Per rendersene conto, basta leggere il pensiero di uno dei campioni bioeticisti della cultura della morte, T.H. Engelhardt, il quale dichiara in un intervento apparso su Il Sole 24 Ore del 16 aprile 1999 (QUI):
I diritti di non interferenza possono trovare attuazione anche in assenza di convergenze non puramente formali su una nozione di bene. Basta il riconoscimento che, quando ci incontriamo come stranieri morali, noi possiamo derivare una comune autorità morale dal consenso, anche se non riusciamo a metterci d'accordo su come derivarla da Dio o dalla ragione.
Ed uno dei “consensi” riportati nel suo manuale di bioetica è il seguente:
Non tutti gli esseri umani sono persone. I feti, gli infanti, i ritardati mentali gravi e coloro che sono in coma senza speranza costituiscono esempi di non-persone umane. Tali entità sono membri della specie umana, ma non persone autonome e quindi degne di tutela [tratto da Manuale di bioetica, cit., p.126].
Ma ce ne sono altri, sempre dello stesso tenore. Leggete un po’ queste dichiarazioni di Peter Singer, altro “luminare” della bioetica laica. Il magazine “Time” lo ha consacrato nel pantheon dei quindici pensatori più importanti al mondo:
• «Può darsi che la vita di una bambina con un handicap tale da non essere in grado di riconoscere la propria madre sia meno degna di essere vissuta di quella di uno scimpanzé nel pieno del suo vigore. O se vogliamo: può essere meglio effettuare la sperimentazione di un farmaco potenzialmente importante, ma dolorosa, su un essere umano in coma, del quale tutti gli esami ci dicono che le funzioni sono puramente vegetative e che non riacquisterà sensibilità alla sofferenza, piuttosto che su un animale sano» [Peter Singer, intervista a “L’Unità” 7 settembre 2002].

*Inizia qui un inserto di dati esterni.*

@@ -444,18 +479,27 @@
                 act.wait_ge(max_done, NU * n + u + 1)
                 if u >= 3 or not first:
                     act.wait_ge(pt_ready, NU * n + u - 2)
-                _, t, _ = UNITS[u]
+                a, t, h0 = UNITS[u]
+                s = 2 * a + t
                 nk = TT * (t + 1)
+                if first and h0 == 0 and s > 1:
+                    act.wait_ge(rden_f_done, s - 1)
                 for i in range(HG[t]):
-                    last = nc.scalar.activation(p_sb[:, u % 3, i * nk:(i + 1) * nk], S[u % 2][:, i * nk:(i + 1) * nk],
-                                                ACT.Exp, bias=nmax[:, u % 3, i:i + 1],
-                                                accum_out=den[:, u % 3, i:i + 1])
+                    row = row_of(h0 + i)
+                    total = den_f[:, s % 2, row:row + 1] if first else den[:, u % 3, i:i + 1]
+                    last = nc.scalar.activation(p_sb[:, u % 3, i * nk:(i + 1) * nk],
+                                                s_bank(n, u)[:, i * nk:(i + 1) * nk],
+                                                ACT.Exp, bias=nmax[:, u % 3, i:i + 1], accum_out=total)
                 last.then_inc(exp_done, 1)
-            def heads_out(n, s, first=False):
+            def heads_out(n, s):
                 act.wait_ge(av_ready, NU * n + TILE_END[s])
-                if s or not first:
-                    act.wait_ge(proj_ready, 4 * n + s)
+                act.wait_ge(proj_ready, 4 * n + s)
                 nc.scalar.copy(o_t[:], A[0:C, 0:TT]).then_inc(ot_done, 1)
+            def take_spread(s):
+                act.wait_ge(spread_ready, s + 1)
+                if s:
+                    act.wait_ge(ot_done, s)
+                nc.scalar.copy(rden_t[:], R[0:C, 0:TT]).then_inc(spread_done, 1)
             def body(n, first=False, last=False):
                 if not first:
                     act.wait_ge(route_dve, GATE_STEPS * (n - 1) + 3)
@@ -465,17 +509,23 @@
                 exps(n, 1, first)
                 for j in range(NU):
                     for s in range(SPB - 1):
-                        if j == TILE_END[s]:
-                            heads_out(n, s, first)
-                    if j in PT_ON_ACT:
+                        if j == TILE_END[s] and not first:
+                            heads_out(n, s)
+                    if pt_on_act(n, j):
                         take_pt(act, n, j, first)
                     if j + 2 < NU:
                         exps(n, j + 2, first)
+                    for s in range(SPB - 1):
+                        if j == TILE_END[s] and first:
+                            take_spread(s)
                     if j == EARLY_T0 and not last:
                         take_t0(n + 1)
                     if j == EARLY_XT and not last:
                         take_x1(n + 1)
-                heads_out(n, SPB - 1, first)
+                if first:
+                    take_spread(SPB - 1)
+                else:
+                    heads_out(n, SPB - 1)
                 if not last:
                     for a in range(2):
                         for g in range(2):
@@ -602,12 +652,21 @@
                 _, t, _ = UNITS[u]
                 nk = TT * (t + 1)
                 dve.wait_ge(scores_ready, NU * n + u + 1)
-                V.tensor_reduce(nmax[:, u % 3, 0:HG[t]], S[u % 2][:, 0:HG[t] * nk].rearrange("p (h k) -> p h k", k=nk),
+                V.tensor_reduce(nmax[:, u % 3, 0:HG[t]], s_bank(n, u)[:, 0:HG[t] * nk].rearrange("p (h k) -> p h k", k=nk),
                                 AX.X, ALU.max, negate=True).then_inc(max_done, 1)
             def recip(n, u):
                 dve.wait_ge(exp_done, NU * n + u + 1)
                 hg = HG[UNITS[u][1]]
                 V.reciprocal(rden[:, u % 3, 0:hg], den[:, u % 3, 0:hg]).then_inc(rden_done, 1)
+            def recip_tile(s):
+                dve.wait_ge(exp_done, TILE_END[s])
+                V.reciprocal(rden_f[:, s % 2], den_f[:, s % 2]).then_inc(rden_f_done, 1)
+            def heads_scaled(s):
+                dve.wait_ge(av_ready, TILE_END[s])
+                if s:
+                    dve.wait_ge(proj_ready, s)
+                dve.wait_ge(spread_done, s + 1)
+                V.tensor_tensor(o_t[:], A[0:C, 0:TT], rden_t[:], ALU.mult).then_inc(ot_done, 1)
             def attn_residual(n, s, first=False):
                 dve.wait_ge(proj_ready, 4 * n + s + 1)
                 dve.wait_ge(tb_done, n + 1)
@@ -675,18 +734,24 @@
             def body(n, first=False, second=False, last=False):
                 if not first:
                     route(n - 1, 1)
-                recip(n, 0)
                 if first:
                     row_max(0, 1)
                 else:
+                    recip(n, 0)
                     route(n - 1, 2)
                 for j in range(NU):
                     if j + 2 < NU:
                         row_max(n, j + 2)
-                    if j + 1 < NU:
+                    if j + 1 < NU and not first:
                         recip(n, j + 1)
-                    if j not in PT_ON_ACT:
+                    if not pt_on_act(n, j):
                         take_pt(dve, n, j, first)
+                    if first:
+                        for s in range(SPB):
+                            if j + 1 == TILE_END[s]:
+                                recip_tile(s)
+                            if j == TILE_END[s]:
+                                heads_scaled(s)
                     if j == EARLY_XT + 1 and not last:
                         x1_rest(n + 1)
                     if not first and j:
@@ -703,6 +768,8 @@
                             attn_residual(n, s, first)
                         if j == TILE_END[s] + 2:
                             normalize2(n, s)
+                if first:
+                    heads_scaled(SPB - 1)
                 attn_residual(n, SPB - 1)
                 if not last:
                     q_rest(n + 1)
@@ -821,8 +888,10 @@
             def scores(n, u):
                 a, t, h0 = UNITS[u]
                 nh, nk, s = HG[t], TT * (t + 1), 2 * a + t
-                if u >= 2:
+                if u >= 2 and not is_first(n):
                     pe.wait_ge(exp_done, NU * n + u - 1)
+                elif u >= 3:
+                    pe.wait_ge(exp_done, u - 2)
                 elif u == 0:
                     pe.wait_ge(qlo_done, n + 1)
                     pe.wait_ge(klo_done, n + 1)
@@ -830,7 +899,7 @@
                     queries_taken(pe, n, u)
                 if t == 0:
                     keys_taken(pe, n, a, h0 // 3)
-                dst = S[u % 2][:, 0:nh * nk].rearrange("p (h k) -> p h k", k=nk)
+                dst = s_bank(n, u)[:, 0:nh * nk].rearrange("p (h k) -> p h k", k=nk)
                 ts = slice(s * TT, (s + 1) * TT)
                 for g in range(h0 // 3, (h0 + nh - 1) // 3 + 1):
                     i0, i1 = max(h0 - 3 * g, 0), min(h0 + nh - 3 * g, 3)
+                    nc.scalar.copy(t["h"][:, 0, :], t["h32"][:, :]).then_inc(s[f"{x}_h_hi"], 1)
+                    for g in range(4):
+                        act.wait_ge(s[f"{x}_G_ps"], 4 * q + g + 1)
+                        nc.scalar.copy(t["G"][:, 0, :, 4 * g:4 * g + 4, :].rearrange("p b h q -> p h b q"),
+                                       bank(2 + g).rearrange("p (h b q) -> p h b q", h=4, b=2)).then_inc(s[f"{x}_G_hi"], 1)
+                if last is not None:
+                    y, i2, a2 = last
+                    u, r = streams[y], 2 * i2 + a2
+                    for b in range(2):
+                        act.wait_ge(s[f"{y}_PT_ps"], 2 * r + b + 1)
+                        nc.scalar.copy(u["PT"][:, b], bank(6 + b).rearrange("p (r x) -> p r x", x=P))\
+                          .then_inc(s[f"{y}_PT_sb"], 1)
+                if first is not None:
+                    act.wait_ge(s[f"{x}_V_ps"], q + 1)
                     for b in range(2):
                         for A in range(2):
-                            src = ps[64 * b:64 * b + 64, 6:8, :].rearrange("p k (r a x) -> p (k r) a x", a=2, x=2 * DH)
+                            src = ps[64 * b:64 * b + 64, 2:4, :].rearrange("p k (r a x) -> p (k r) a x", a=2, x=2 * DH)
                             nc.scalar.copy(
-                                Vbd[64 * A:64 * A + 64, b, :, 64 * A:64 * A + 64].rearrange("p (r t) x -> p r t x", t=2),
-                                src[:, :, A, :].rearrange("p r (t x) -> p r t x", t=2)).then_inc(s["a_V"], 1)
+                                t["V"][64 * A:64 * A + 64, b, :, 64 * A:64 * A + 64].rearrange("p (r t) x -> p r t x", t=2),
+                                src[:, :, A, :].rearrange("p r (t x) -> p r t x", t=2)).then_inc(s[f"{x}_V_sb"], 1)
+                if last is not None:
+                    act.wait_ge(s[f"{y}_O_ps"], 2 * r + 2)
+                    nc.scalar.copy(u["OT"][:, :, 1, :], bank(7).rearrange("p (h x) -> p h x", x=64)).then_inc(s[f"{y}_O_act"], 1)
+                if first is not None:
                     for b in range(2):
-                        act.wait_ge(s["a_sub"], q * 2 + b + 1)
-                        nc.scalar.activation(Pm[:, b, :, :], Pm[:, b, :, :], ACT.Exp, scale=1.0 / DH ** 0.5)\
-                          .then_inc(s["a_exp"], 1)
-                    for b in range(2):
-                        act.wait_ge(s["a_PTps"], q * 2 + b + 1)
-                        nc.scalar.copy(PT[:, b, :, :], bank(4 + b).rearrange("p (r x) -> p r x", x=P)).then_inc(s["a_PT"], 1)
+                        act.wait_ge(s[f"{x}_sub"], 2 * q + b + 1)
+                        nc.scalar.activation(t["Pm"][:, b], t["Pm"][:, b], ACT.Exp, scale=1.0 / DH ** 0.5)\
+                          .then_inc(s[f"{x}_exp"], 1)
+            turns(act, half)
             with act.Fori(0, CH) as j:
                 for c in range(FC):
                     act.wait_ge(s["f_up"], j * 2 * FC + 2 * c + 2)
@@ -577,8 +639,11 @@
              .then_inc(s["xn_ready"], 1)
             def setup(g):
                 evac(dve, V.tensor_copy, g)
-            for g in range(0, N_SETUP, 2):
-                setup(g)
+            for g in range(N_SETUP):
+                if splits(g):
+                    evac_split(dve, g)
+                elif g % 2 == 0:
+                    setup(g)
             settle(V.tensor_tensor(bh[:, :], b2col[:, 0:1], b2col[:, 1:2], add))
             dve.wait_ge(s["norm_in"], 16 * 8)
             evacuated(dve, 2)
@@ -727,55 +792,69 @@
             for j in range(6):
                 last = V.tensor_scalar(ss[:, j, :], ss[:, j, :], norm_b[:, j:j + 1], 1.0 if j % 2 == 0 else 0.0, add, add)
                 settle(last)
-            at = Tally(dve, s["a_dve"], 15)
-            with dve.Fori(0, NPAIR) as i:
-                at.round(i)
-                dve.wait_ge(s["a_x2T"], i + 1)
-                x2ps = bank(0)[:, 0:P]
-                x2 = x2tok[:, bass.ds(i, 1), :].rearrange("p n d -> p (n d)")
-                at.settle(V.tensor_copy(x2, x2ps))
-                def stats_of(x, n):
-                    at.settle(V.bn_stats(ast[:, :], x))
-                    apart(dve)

• “Come genitore e nonno trovo adorabili i bambini di tre mesi, ma non dotati di dignità. Non mi piace questo voler trovare sempre la dignità negli esseri umani, compresi quelli la cui età mentale non supererà mai quella di un infante, mentre non attribuiamo la dignità ai cani o ai gatti, sebbene funzionino chiaramente a un livello mentale più avanzato. Perché la dignità dovrebbe essere attribuita sempre all’insieme dei membri della specie umana, qualunque siano le caratteristiche di un individuo?” [Peter Singer, Il Foglio 30-01-07].
Come avete potuto leggere, togliere di mezzo Dio come fondamento della dignità umana, porta ad un vero e proprio delirio di onnipotenza, della serie: decido io che vive, decido io chi muore. Per convenzione, naturalmente…

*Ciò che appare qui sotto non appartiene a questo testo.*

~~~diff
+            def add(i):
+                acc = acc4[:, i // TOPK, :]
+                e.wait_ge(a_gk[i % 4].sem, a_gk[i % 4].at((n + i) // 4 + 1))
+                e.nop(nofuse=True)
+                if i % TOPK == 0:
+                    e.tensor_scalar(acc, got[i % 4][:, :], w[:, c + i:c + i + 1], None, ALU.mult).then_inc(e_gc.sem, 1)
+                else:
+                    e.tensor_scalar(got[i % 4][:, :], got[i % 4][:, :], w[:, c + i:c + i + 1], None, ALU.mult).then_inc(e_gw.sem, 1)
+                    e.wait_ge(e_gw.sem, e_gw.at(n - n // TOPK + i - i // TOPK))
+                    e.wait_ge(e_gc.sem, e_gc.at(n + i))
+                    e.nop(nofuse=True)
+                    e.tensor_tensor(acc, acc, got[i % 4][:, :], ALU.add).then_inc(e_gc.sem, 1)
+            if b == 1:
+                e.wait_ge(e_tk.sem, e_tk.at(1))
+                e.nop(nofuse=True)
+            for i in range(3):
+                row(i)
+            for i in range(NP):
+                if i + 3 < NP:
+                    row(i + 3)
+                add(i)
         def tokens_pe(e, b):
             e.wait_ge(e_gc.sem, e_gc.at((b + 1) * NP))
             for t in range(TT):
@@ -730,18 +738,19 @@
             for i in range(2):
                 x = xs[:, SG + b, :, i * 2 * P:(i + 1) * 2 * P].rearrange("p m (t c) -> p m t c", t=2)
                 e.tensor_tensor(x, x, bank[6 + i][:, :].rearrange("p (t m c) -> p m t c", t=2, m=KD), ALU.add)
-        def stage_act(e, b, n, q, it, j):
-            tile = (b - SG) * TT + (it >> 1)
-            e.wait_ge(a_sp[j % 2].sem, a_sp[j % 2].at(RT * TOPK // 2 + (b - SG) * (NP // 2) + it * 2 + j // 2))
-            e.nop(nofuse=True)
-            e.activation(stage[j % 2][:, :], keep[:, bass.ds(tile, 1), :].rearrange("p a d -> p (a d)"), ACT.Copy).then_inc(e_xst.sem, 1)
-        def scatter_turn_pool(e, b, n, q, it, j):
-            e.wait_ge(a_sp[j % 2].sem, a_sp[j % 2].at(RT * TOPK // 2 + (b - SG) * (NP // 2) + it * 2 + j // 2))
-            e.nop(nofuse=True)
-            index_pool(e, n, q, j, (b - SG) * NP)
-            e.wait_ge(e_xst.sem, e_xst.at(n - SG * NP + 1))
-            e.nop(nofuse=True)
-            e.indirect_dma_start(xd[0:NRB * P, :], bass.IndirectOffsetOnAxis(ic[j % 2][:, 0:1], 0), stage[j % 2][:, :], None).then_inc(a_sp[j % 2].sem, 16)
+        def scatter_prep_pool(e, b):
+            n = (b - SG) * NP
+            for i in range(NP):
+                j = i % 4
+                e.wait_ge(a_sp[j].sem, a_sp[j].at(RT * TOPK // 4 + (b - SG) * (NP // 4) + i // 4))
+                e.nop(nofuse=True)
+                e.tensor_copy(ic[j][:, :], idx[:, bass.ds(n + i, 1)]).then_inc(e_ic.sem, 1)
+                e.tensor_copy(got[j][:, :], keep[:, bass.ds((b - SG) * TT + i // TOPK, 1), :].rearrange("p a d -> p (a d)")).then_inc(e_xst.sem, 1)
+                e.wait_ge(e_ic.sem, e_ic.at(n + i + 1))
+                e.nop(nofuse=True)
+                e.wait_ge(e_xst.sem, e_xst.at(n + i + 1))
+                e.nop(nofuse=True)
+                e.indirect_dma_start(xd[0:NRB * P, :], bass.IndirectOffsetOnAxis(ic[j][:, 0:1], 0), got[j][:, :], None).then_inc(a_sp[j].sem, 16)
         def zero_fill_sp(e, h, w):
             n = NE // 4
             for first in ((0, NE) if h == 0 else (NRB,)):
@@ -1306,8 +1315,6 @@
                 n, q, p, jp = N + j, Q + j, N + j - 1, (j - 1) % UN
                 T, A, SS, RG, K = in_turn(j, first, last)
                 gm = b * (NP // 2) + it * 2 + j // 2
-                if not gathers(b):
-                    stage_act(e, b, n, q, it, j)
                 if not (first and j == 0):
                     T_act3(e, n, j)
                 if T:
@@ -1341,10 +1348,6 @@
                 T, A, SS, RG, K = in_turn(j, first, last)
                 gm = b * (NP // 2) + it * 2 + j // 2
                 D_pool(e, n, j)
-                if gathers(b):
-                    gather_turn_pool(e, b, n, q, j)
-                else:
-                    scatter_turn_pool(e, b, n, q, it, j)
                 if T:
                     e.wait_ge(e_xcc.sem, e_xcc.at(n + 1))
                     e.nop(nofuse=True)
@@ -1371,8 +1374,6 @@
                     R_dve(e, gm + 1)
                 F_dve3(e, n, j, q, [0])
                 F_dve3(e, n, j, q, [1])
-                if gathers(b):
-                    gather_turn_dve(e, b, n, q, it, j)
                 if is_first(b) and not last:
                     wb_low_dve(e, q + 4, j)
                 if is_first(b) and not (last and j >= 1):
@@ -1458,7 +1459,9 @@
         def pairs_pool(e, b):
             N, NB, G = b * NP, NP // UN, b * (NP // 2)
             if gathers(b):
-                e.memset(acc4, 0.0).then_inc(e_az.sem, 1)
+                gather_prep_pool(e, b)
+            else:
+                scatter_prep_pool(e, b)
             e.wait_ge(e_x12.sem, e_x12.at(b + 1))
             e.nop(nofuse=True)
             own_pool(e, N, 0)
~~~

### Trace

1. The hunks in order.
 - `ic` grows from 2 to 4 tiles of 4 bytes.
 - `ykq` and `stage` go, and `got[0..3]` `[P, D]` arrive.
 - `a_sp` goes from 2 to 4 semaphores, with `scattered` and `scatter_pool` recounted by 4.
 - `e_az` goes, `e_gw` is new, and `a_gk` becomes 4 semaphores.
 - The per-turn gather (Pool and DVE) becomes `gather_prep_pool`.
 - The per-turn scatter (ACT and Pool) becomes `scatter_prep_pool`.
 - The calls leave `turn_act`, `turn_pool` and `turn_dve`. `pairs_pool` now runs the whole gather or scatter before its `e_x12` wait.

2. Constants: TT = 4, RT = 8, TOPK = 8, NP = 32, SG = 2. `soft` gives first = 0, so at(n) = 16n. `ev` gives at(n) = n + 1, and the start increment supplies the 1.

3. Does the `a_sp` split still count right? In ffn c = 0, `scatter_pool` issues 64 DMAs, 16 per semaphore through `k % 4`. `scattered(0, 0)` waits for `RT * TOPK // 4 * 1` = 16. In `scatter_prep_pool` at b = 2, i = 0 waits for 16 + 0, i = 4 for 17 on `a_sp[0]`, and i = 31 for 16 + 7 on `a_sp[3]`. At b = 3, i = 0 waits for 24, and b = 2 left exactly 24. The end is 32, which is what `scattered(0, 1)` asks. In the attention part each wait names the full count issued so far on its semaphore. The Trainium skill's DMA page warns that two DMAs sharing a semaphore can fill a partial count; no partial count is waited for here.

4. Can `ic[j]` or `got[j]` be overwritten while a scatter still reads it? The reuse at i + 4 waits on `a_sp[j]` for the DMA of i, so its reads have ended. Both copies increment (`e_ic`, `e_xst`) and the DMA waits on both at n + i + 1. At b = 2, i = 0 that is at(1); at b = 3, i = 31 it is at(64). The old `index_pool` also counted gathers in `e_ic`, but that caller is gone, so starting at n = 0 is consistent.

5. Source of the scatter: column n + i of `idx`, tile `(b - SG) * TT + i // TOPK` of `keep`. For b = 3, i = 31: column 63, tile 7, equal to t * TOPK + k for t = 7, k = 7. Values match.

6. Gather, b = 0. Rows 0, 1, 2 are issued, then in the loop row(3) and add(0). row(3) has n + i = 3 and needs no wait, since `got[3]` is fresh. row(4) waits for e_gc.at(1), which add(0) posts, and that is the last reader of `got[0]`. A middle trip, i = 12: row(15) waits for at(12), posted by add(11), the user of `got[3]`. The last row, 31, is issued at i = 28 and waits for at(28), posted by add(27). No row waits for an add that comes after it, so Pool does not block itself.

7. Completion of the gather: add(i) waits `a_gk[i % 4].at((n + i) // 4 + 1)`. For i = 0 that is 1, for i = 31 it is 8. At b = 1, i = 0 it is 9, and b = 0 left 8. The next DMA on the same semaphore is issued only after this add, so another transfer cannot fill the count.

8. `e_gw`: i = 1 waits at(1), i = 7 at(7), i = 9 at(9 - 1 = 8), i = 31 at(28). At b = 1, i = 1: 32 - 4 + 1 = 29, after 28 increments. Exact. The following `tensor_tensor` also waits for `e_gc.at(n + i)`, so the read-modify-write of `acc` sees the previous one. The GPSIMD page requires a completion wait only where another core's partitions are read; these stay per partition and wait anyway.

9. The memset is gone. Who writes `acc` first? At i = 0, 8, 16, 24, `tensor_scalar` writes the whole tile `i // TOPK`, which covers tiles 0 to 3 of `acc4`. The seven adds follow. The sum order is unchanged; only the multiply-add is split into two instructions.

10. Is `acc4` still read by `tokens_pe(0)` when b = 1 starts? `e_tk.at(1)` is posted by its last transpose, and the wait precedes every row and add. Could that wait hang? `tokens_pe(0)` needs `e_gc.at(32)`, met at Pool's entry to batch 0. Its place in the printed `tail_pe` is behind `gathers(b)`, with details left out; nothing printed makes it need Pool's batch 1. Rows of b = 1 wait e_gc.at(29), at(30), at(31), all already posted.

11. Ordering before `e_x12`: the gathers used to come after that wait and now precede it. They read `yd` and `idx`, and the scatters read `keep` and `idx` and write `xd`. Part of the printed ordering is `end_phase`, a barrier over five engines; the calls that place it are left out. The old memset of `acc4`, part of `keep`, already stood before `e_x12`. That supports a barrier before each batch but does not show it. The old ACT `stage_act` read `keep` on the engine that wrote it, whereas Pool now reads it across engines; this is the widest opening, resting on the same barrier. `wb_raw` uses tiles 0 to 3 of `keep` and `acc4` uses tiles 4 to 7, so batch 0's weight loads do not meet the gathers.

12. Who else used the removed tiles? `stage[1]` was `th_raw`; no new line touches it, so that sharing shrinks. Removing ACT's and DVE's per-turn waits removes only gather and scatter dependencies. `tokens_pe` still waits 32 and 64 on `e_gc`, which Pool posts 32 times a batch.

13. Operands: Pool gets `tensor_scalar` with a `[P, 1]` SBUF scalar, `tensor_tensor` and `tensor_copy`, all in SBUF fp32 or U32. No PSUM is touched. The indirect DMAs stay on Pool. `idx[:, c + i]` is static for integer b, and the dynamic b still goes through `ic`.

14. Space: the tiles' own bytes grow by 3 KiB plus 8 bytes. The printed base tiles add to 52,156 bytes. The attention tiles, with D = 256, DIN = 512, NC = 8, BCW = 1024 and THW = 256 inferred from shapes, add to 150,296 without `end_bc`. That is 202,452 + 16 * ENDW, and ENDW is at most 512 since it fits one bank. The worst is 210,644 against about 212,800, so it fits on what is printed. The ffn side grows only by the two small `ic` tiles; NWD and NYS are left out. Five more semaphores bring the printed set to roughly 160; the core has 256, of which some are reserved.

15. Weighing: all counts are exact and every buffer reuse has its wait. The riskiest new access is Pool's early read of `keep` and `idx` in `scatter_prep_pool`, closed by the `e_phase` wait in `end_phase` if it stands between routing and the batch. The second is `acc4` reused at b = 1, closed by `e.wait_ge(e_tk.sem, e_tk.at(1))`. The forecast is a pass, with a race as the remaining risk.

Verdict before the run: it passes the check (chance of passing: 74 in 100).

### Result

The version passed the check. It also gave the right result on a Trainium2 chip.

Allora, diventa chiaro che “uccidere un neonato con malformazioni non è moralmente equivalente a uccidere una persona. E molto spesso non è per niente sbagliato” [P. Singer. Etica pratica, pag. 140 ed. italiana].

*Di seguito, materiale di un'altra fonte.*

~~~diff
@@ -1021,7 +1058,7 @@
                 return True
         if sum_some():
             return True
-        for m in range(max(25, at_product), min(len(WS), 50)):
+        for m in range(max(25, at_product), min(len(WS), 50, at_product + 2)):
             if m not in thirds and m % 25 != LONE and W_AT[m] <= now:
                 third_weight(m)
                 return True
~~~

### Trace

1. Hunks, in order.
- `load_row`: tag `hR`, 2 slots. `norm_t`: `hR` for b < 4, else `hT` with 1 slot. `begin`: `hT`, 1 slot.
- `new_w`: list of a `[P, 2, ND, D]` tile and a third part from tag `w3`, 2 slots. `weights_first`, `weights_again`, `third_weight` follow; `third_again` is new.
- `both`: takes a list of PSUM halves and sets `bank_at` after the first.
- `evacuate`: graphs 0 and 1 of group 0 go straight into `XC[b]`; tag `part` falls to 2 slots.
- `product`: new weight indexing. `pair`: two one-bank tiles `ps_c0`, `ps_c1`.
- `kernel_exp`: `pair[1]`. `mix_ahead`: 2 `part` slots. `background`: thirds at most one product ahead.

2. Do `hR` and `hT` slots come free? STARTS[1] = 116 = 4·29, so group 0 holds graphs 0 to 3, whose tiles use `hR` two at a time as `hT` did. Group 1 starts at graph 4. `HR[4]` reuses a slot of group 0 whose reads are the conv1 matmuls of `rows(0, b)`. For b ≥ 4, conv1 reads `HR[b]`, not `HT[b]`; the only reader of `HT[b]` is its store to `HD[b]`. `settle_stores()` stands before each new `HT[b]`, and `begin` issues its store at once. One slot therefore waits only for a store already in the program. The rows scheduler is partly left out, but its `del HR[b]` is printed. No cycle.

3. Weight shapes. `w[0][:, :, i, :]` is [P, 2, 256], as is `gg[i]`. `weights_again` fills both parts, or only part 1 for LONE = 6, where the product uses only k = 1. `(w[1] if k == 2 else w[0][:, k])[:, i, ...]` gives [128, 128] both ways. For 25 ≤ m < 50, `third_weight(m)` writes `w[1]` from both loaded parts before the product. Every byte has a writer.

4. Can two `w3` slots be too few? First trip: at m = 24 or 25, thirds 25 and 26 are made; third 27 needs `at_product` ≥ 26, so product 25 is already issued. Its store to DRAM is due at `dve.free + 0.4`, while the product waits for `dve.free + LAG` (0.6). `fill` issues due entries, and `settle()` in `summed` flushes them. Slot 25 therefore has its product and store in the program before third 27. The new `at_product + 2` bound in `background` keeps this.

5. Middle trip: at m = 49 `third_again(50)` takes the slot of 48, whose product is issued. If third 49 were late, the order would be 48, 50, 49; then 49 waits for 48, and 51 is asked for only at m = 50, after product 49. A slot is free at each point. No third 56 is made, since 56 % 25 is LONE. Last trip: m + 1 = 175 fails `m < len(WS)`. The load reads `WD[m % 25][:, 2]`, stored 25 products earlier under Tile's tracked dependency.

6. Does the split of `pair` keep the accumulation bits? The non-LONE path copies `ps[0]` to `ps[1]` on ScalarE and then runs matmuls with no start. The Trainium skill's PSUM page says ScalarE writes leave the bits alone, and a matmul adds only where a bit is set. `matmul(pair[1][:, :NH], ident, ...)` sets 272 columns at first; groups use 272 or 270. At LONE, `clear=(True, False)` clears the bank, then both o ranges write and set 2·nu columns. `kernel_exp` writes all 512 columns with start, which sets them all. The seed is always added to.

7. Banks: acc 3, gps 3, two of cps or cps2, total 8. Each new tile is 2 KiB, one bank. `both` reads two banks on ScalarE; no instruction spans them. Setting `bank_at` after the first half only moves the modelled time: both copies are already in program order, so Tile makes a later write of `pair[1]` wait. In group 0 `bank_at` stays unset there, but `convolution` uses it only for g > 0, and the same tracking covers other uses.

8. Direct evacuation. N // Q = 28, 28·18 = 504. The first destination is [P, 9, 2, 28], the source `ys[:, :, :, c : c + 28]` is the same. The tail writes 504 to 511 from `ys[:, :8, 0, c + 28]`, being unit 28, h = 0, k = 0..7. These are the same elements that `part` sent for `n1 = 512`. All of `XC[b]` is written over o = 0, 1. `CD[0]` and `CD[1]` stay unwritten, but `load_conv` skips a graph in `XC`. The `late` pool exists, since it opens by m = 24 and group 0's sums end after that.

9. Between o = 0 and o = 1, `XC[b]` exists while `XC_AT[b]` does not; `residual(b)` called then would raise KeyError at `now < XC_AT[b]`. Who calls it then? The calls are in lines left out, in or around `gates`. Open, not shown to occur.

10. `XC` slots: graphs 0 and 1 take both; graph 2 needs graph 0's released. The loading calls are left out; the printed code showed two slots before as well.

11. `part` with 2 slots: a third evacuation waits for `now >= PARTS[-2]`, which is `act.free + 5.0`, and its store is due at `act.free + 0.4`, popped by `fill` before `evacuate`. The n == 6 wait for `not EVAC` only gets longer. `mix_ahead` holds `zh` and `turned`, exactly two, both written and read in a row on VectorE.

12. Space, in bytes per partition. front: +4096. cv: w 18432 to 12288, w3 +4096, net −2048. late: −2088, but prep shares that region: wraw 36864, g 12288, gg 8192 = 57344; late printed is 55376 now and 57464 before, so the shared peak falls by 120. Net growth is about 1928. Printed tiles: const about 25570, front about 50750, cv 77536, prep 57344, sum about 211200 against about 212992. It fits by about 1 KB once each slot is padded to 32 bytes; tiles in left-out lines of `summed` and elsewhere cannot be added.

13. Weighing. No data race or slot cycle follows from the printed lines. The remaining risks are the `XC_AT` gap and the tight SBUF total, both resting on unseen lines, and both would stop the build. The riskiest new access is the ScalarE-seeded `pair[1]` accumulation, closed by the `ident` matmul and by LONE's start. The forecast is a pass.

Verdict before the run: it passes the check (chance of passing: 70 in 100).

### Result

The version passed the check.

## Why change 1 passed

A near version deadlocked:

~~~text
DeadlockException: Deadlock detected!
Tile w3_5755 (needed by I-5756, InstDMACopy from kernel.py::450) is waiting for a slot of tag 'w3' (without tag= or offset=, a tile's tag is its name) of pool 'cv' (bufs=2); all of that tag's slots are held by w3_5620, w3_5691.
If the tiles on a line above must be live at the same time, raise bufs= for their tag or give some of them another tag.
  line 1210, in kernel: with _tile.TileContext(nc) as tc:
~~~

L’unico modo di contrastare questa vera e propria follia omicida è quello di essere testimoni coraggiosi e senza cedimenti della verità tutta intera, usando bene quel grande dono di Dio che è la ragione umana. Ragione umana che deve essere sorretta dalla preghiera e dal digiuno, perché «questa specie di demòni non si può scacciare in alcun modo, se non con la preghiera» (Mc 9,29).